[[ DATA PROVIDED, beginning ]]

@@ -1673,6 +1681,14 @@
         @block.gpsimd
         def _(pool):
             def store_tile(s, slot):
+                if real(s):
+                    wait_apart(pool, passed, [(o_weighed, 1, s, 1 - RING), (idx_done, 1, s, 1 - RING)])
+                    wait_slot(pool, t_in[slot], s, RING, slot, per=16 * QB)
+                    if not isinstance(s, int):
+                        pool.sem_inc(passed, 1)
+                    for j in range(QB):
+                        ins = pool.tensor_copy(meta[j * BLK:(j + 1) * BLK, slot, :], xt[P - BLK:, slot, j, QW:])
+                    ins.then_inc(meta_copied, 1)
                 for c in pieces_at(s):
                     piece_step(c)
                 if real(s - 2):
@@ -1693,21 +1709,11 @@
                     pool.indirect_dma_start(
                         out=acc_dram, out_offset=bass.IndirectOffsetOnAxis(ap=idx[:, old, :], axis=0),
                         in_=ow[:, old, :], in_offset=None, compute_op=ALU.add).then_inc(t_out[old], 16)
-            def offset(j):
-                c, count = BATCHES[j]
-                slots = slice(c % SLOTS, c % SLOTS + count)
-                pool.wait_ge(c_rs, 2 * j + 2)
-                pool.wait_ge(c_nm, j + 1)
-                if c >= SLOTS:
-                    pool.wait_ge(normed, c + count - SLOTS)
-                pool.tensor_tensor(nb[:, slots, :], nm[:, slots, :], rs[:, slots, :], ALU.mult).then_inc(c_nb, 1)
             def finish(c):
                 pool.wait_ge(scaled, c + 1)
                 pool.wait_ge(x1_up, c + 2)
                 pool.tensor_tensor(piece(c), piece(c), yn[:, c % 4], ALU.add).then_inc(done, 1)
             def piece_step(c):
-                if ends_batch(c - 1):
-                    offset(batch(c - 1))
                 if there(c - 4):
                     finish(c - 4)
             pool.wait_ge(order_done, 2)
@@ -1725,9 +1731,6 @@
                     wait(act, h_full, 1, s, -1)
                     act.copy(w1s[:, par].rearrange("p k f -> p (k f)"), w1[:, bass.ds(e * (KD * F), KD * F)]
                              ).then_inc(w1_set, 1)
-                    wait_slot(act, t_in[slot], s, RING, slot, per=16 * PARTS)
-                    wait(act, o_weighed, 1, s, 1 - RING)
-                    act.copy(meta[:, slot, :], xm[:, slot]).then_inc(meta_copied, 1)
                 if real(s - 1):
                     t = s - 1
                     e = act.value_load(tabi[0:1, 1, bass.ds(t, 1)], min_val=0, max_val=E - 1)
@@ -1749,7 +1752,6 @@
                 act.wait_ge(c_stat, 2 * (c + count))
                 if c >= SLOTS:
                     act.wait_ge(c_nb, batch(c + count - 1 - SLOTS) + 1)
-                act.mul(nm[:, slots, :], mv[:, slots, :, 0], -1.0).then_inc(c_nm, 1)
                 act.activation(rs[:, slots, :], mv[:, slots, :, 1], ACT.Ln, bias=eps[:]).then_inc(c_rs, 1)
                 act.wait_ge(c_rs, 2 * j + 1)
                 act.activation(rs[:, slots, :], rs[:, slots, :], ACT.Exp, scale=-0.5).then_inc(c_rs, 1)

[[ DATA PROVIDED, end ]]

*ABOUT THIS EXERCISE:*
The response must consist of all the data, reproduced without alteration.

*EXERCISE OUTPUT:*
@@ -1673,6 +1681,14 @@
         @block.gpsimd
         def _(pool):
             def store_tile(s, slot):
+                if real(s):
+                    wait_apart(pool, passed, [(o_weighed, 1, s, 1 - RING), (idx_done, 1, s, 1 - RING)])
+                    wait_slot(pool, t_in[slot], s, RING, slot, per=16 * QB)
+                    if not isinstance(s, int):
+                        pool.sem_inc(passed, 1)
+                    for j in range(QB):
+                        ins = pool.tensor_copy(meta[j * BLK:(j + 1) * BLK, slot, :], xt[P - BLK:, slot, j, QW:])
+                    ins.then_inc(meta_copied, 1)
                 for c in pieces_at(s):
                     piece_step(c)
                 if real(s - 2):
@@ -1693,21 +1709,11 @@
                     pool.indirect_dma_start(
                         out=acc_dram, out_offset=bass.IndirectOffsetOnAxis(ap=idx[:, old, :], axis=0),
                         in_=ow[:, old, :], in_offset=None, compute_op=ALU.add).then_inc(t_out[old], 16)
-            def offset(j):
-                c, count = BATCHES[j]
-                slots = slice(c % SLOTS, c % SLOTS + count)
-                pool.wait_ge(c_rs, 2 * j + 2)
-                pool.wait_ge(c_nm, j + 1)
-                if c >= SLOTS:
-                    pool.wait_ge(normed, c + count - SLOTS)
-                pool.tensor_tensor(nb[:, slots, :], nm[:, slots, :], rs[:, slots, :], ALU.mult).then_inc(c_nb, 1)
             def finish(c):
                 pool.wait_ge(scaled, c + 1)
                 pool.wait_ge(x1_up, c + 2)
                 pool.tensor_tensor(piece(c), piece(c), yn[:, c % 4], ALU.add).then_inc(done, 1)
             def piece_step(c):
-                if ends_batch(c - 1):
-                    offset(batch(c - 1))
                 if there(c - 4):
                     finish(c - 4)
             pool.wait_ge(order_done, 2)
@@ -1725,9 +1731,6 @@
                     wait(act, h_full, 1, s, -1)
                     act.copy(w1s[:, par].rearrange("p k f -> p (k f)"), w1[:, bass.ds(e * (KD * F), KD * F)]
                              ).then_inc(w1_set, 1)
-                    wait_slot(act, t_in[slot], s, RING, slot, per=16 * PARTS)
-                    wait(act, o_weighed, 1, s, 1 - RING)
-                    act.copy(meta[:, slot, :], xm[:, slot]).then_inc(meta_copied, 1)
                 if real(s - 1):
                     t = s - 1
                     e = act.value_load(tabi[0:1, 1, bass.ds(t, 1)], min_val=0, max_val=E - 1)
@@ -1749,7 +1752,6 @@
                 act.wait_ge(c_stat, 2 * (c + count))
                 if c >= SLOTS:
                     act.wait_ge(c_nb, batch(c + count - 1 - SLOTS) + 1)
-                act.mul(nm[:, slots, :], mv[:, slots, :, 0], -1.0).then_inc(c_nm, 1)
                 act.activation(rs[:, slots, :], mv[:, slots, :, 1], ACT.Ln, bias=eps[:]).then_inc(c_rs, 1)
                 act.wait_ge(c_rs, 2 * j + 1)
                 act.activation(rs[:, slots, :], rs[:, slots, :], ACT.Exp, scale=-0.5).then_inc(c_rs, 1)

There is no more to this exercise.